Why choosing an online store subscription model is a fatal business idea and how the dropshipping model even worse exacerbates problems?
In recent years, online stores in abonament and dropshipping have gained popularity. Many people believe that it’s a simple and quick way to make money on the internet. However, reality quickly verifies these hopes, causing most of such ventures to fail within the first few months of operation. This article focuses on the negative aspects of online stores in abonament and dropshipping models and explains why they are fatal ideas for building a stable and profitable business.
1. Online stores in abonament: The illusion of simplicity and low costs
Choosing an online store in abonament often tempts with its simplicity and low entry costs. These platforms promise quick setup, intuitive management, and no need for technical knowledge. Unfortunately, these advantages are illusory and lead to a series of problems:
a) Lack of ownership over the store
In the abonament model, the online store does not belong to you – you only use the platform on a rental basis. When you stop paying the subscription fee, your store disappears along with all its content. You have limited control over your website and cannot transfer it to another platform without significant complications.
b) Limited development possibilities
Abonament platforms offer standard features that often do not meet the individual needs of your business. Want to implement a new feature? It may turn out to be impossible or require an expensive premium subscription.
c) High long-term costs
Although the initial subscription fee seems low, it far exceeds the one-time cost of creating a private online store in the long run. Moreover, additional features often require purchasing more expensive plans, which can significantly burden your budget.
2. The dropshipping model: Huge competition and no real profits
Dropshipping may seem like an ideal solution for beginners. No need to invest in a warehouse or worry about logistics – just accept orders, and the supplier will take care of the rest. Unfortunately, reality looks very different:
a) Extremely low barrier to entry = huge competition
Dropshipping attracts thousands of people because it doesn’t require significant financial investments or specialized knowledge. This causes an oversaturated market with stores selling identical products. The competition operates on the same wholesale platforms and prices, leading to a price war that cannot be won without reducing margins to zero.
b) Lack of control over product quality and customer service
In dropshipping, it’s the supplier who is responsible for product quality, delivery time, and customer service. Unfortunately, problems with product quality or delayed shipping negatively impact your reputation. Customers blame your store, and you have limited options for intervention.
c) Poorer prices than in stores with their own warehouse
Wholesalers never give dropshippers such discounts as online stores that buy larger quantities of goods for their own inventory. This causes dropshipping to lack the chance of winning a price war against companies owning their own warehouses.
d) Very low profitability
Dropshipping margins are usually small, meaning you need to sell an enormous number of products to achieve noticeable profits.
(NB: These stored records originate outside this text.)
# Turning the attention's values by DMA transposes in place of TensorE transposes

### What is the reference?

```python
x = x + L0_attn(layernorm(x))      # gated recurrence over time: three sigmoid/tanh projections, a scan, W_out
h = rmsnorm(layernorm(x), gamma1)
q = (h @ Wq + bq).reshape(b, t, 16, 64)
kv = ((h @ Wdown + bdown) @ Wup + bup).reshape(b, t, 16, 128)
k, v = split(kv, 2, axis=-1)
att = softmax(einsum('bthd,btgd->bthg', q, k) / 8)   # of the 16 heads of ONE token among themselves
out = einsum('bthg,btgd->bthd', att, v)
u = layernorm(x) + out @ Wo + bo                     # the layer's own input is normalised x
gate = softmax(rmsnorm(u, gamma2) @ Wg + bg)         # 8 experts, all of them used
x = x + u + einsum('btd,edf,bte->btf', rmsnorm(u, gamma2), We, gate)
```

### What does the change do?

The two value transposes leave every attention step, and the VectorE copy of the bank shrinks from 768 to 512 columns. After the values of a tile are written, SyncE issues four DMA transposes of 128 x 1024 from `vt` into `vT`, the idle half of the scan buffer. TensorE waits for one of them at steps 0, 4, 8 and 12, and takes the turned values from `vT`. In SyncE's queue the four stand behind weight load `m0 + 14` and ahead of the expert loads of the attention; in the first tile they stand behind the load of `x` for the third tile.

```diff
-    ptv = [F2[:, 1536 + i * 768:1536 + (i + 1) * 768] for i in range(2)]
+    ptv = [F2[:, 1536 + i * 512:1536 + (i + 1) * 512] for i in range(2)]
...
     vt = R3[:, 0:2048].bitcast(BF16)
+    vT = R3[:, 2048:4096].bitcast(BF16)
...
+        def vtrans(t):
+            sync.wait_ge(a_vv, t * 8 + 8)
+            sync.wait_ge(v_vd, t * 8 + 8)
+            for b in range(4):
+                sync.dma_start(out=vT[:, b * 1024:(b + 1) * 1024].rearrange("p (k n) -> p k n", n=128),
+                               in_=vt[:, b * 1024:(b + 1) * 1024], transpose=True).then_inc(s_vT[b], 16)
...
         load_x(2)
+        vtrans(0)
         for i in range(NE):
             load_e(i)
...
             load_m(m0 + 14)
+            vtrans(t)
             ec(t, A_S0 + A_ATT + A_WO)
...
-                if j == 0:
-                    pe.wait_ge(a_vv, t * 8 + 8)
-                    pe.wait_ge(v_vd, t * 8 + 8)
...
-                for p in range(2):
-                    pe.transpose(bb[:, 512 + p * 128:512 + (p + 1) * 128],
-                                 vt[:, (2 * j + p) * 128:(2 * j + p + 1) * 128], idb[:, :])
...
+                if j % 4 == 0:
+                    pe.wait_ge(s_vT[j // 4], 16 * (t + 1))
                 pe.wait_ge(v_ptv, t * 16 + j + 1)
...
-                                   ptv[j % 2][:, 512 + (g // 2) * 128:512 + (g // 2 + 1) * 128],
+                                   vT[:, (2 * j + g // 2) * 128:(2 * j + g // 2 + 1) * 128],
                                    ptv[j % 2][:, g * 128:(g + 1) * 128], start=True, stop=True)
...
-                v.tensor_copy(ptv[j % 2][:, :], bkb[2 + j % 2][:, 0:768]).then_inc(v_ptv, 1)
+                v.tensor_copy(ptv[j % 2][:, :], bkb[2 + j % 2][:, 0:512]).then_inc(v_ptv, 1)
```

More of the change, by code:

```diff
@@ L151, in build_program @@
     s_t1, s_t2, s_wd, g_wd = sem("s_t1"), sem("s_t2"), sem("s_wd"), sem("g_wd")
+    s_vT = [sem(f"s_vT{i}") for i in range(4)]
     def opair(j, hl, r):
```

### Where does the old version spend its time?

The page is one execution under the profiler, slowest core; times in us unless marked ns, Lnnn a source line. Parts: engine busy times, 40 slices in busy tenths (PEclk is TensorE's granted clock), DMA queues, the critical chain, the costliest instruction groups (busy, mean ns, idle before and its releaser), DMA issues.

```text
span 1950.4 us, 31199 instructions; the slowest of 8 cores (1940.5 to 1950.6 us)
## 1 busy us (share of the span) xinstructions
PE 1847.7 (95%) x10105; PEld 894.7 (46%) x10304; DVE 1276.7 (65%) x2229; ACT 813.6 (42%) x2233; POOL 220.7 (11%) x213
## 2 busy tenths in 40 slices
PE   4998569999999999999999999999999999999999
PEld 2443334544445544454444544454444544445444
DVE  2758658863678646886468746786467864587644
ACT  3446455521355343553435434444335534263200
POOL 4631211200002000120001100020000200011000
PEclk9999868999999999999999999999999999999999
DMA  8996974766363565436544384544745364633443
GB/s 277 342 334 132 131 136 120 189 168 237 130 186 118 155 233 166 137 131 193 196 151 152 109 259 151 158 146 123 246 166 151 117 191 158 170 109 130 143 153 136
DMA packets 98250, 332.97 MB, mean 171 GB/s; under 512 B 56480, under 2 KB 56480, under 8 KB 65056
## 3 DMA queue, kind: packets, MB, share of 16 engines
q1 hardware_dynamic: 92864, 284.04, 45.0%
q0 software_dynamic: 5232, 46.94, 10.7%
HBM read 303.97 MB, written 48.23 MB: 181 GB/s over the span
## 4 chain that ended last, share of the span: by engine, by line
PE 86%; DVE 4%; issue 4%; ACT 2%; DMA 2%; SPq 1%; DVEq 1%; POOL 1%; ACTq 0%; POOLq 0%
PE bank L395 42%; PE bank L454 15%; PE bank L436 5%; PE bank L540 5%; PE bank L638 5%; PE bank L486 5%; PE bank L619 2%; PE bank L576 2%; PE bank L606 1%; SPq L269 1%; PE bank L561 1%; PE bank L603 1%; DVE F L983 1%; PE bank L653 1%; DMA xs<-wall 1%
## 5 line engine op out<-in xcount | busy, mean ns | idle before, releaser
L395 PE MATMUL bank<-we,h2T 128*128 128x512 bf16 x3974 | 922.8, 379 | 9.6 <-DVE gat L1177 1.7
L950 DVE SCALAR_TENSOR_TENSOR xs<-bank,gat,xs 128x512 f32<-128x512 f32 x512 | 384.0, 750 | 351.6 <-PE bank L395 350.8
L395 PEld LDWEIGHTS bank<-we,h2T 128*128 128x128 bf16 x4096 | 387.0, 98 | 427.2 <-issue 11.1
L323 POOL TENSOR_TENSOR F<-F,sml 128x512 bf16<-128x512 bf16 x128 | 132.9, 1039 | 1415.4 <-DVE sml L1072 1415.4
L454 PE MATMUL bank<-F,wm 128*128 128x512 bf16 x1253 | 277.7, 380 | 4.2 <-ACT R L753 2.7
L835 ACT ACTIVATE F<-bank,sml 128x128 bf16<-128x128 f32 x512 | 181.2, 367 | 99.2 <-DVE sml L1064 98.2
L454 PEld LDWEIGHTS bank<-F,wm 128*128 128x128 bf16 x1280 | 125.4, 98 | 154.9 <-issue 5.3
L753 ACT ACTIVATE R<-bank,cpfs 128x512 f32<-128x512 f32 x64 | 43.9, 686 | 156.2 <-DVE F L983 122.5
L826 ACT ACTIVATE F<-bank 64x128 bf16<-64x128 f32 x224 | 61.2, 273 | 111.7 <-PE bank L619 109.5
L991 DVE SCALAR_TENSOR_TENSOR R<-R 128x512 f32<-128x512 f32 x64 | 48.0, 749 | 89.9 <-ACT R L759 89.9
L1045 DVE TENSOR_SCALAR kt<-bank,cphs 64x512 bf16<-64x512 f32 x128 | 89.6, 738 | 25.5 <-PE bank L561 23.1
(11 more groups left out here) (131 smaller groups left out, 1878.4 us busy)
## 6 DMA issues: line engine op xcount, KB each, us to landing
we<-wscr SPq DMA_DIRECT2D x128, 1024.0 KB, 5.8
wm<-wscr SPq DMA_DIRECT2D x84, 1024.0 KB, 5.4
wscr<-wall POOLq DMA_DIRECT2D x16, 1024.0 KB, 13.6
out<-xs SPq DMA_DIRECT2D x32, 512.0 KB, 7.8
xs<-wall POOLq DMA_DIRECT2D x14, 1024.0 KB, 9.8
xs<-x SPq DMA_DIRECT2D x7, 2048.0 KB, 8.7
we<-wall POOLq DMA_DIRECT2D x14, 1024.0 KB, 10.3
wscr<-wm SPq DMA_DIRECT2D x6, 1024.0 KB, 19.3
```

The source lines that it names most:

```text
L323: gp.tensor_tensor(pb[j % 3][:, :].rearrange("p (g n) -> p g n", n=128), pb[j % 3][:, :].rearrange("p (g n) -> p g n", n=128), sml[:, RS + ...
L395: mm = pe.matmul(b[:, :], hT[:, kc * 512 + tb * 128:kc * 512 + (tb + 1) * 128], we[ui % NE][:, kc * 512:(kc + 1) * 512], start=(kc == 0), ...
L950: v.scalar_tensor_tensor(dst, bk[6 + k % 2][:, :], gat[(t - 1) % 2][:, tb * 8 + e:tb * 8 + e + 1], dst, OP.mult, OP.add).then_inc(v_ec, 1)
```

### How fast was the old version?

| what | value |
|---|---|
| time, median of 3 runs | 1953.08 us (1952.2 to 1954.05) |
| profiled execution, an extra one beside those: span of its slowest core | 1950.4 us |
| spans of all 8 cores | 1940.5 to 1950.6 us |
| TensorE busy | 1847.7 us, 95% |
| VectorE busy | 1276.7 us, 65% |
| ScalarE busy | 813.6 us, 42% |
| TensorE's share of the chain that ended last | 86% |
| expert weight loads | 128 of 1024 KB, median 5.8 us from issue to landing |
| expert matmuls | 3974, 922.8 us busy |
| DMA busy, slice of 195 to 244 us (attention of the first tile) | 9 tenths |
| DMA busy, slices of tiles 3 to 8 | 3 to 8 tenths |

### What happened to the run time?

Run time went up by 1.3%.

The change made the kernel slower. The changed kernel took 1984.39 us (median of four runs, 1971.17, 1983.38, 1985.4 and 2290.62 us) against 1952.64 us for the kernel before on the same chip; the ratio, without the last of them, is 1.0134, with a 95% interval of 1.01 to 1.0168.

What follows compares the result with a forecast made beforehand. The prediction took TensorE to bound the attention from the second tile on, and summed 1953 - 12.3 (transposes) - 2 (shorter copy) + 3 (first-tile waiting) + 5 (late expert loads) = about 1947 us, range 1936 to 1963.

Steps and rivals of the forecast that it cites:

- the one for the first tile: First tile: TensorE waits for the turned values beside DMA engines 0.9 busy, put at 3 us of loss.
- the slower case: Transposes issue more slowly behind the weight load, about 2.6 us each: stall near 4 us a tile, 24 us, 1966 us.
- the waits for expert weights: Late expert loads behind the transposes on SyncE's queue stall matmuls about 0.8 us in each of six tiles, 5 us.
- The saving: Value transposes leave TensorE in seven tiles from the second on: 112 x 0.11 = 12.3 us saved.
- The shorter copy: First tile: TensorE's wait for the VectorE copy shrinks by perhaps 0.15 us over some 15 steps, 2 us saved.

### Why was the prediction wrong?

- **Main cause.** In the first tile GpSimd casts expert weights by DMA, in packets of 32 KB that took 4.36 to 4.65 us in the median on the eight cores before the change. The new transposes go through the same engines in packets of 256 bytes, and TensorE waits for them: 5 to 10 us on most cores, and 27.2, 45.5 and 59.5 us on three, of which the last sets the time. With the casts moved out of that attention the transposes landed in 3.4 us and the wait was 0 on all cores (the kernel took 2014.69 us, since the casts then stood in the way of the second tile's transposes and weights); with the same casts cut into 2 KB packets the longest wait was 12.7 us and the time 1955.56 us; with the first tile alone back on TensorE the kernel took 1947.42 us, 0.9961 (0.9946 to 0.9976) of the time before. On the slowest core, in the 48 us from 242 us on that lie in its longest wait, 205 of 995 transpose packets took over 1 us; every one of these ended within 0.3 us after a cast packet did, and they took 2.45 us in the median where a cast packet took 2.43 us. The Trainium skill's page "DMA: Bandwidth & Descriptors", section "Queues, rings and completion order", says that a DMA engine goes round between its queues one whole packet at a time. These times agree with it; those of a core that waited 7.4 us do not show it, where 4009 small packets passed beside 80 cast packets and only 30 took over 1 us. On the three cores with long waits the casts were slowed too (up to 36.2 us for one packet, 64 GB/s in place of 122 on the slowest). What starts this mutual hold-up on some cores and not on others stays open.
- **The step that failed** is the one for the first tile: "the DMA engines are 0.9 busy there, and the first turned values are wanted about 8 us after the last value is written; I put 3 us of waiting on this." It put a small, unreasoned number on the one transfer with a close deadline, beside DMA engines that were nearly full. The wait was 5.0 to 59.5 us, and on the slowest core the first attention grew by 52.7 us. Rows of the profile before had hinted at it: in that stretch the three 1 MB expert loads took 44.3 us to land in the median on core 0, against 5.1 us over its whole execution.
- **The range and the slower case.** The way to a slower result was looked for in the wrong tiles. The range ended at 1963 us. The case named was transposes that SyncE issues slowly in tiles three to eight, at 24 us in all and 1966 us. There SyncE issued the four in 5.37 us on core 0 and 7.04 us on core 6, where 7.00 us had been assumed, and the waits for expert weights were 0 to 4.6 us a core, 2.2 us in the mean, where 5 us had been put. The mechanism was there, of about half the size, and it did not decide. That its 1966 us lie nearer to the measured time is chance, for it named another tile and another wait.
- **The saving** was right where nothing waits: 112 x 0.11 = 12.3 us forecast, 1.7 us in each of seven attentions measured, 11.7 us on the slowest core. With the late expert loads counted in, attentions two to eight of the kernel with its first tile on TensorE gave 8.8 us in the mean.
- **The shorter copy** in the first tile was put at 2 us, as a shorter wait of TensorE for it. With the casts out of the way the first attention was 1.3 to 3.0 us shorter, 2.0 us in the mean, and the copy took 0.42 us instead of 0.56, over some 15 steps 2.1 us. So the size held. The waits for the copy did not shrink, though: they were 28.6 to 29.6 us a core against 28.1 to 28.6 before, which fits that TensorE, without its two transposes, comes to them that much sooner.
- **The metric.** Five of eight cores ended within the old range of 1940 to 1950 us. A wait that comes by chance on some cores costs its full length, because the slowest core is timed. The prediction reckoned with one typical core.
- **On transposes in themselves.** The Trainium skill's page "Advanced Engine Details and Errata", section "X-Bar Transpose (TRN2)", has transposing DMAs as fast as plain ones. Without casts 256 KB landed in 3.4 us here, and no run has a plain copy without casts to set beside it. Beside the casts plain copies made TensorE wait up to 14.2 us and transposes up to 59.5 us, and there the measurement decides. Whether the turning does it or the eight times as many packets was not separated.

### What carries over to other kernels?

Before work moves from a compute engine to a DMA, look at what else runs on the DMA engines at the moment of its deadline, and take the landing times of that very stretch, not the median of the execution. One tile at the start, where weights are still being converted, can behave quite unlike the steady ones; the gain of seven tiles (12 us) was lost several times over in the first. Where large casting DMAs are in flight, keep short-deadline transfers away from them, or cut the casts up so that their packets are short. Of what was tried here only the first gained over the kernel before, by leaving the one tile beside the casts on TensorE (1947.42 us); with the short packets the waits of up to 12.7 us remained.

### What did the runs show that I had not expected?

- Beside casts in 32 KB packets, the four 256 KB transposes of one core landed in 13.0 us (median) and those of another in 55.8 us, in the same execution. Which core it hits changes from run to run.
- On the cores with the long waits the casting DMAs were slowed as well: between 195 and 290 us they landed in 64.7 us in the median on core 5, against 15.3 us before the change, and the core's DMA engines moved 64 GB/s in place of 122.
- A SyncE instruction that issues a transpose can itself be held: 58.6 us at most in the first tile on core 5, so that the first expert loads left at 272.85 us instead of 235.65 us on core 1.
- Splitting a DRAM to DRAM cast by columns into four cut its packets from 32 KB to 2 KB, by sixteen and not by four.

After deducting advertising costs, payment commissions, and potential refunds, profits often turn out to be meager.
e) High risk of failure
Statistics speak for themselves: most dropshipping stores fail within the first three months of operation. The main reasons are low profitability, high competition, and lack of opportunities to stand out in the market.
3. Why the dropshipping model doesn’t allow building a sensible business?
Building a stable and profitable business requires control over products, margins, and customer service. In the dropshipping model, all these aspects are outside your control:
* You don’t build brand value: Dropshipping stores rarely offer unique products, causing customers not to identify with your brand.
* You lack competitive advantage: You sell the same products as dozens of other stores.
* You can’t scale your business: Low profitability prevents investment in development and marketing.
4. Alternative: Online store with its own warehouse
Instead of investing in a dropshipping model, consider creating an online store with its own warehouse. Although it requires larger initial investments, it offers much greater opportunities:
* Better purchase prices: Wholesalers offer significantly higher discounts to companies buying larger quantities of goods for their inventory.
* Control over quality: You have full control over product quality and customer service.
* Building a brand: You can invest in marketing, develop your product range, and build trust with customers.
* Scalability: Higher profitability allows investment in business growth.